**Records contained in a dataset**
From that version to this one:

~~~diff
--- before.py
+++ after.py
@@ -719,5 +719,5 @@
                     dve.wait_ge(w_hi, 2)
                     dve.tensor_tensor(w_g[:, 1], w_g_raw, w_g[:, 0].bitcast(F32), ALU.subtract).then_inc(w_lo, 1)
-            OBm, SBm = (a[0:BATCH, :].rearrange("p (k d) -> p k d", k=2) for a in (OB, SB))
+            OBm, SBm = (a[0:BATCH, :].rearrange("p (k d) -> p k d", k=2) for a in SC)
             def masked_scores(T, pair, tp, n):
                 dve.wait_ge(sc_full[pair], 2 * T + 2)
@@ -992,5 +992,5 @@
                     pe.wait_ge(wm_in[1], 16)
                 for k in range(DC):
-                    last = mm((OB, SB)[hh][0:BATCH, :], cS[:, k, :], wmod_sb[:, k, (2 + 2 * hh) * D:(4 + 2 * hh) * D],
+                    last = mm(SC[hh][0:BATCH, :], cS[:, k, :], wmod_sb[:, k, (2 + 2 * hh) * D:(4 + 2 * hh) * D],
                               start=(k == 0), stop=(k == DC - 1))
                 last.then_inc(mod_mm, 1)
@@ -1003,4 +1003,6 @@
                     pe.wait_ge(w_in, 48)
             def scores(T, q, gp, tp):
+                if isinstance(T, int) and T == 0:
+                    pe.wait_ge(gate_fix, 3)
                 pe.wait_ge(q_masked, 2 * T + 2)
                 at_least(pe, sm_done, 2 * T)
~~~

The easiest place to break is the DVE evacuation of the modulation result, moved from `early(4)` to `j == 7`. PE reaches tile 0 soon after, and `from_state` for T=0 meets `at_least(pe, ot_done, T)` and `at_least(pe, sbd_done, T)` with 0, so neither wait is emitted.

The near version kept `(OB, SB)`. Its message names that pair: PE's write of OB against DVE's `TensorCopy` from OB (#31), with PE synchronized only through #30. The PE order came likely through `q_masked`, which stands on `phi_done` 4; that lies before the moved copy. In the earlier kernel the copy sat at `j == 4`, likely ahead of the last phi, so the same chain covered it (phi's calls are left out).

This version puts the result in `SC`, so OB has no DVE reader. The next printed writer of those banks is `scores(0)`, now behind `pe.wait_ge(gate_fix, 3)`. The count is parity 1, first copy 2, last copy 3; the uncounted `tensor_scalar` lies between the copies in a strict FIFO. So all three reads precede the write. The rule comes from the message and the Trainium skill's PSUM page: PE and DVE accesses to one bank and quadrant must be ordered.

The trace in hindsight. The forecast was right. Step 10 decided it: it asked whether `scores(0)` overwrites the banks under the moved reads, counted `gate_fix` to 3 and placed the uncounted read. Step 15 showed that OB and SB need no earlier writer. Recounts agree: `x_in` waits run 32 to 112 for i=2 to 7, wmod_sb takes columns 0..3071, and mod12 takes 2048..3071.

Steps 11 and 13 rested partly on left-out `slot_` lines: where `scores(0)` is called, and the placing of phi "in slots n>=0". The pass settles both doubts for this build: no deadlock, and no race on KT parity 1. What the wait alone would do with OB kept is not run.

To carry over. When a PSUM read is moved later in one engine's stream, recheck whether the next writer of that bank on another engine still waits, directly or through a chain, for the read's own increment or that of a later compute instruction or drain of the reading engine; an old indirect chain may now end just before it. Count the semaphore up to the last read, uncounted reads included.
---
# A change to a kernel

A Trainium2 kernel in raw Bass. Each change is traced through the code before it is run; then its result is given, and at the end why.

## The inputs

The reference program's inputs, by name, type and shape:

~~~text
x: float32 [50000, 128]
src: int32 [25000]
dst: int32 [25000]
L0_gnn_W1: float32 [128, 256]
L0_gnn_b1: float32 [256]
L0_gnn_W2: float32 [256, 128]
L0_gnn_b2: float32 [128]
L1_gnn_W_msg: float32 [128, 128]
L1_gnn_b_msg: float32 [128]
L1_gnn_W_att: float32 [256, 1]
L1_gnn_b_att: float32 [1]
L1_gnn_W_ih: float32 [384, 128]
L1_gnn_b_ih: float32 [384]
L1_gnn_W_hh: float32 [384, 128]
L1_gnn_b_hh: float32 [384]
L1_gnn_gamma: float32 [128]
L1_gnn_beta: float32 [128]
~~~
==
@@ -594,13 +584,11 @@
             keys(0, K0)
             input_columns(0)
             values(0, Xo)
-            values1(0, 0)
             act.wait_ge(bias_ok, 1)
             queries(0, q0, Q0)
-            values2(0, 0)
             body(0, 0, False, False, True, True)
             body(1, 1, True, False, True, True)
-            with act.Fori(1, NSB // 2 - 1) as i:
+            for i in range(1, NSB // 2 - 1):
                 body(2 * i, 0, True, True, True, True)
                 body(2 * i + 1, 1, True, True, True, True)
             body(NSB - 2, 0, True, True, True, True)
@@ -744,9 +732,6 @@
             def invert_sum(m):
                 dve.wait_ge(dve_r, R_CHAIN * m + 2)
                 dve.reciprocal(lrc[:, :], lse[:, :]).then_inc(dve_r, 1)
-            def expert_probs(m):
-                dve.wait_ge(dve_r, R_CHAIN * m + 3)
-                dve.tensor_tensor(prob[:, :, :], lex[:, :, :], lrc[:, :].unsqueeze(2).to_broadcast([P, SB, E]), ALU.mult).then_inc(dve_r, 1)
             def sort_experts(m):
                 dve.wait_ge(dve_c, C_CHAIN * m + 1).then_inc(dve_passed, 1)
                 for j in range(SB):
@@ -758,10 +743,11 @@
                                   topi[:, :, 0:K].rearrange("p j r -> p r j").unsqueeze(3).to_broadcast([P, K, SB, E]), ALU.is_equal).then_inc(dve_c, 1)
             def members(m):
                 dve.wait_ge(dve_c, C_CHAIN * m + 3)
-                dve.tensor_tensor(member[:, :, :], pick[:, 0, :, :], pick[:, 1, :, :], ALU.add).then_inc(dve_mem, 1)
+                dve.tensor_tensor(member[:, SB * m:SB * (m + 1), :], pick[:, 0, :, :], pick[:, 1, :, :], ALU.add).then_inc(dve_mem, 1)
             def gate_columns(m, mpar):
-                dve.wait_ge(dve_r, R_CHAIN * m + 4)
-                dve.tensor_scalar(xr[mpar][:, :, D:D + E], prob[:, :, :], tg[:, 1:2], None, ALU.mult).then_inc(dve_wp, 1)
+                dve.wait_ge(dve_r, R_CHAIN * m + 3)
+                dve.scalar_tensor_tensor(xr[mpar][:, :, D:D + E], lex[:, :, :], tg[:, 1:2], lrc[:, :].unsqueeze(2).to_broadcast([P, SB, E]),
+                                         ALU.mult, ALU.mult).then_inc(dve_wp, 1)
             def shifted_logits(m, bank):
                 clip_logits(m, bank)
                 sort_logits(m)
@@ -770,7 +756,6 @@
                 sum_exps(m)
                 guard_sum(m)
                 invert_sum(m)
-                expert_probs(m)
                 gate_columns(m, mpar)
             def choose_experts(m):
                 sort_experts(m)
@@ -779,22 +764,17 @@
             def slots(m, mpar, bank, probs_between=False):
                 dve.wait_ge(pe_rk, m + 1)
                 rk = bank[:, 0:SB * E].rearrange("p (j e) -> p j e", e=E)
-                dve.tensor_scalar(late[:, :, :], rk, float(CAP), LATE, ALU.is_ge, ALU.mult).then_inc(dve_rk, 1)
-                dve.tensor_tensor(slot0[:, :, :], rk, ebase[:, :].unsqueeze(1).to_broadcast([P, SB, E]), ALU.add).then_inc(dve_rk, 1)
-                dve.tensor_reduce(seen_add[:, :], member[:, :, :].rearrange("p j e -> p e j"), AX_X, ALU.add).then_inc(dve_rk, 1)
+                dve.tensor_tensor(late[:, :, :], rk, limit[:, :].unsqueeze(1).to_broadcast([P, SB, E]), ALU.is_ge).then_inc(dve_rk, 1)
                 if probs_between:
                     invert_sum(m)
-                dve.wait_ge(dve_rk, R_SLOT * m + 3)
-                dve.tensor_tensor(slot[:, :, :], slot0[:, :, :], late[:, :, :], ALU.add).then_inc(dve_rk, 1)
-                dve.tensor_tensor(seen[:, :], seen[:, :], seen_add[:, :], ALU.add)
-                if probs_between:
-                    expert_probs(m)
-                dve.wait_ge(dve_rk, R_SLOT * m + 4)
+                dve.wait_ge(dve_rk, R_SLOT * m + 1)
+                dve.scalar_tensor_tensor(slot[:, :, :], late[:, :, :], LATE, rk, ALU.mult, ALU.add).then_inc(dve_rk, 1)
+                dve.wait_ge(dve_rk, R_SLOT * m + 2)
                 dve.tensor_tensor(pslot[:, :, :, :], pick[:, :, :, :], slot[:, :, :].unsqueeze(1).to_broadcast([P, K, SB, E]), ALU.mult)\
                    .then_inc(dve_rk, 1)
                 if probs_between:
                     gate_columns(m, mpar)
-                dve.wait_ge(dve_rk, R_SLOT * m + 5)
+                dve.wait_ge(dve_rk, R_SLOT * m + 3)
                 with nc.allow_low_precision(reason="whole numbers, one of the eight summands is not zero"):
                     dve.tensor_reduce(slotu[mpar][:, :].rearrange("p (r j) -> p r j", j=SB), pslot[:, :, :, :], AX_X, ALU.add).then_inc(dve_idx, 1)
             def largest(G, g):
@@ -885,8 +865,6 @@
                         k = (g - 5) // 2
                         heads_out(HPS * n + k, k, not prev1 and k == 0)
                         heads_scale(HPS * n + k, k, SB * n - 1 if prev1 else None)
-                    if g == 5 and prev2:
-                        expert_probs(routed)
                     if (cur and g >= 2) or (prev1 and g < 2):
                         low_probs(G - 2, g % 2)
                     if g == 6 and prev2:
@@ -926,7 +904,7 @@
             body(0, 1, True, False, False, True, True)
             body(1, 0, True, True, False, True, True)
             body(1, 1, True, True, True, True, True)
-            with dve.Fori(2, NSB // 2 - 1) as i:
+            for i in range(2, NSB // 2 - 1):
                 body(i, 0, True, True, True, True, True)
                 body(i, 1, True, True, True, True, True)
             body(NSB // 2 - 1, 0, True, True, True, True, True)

**Your goal**
Taking the entries above, write out exactly the lines starting with the line containing "heads_scale(HPS * n" and going on through the line containing "low_probs(G - 2, g", both included, and nothing else.

**The completed task**
                         heads_scale(HPS * n + k, k, SB * n - 1 if prev1 else None)
-                    if g == 5 and prev2:
-                        expert_probs(routed)
                     if (cur and g >= 2) or (prev1 and g < 2):
                         low_probs(G - 2, g % 2)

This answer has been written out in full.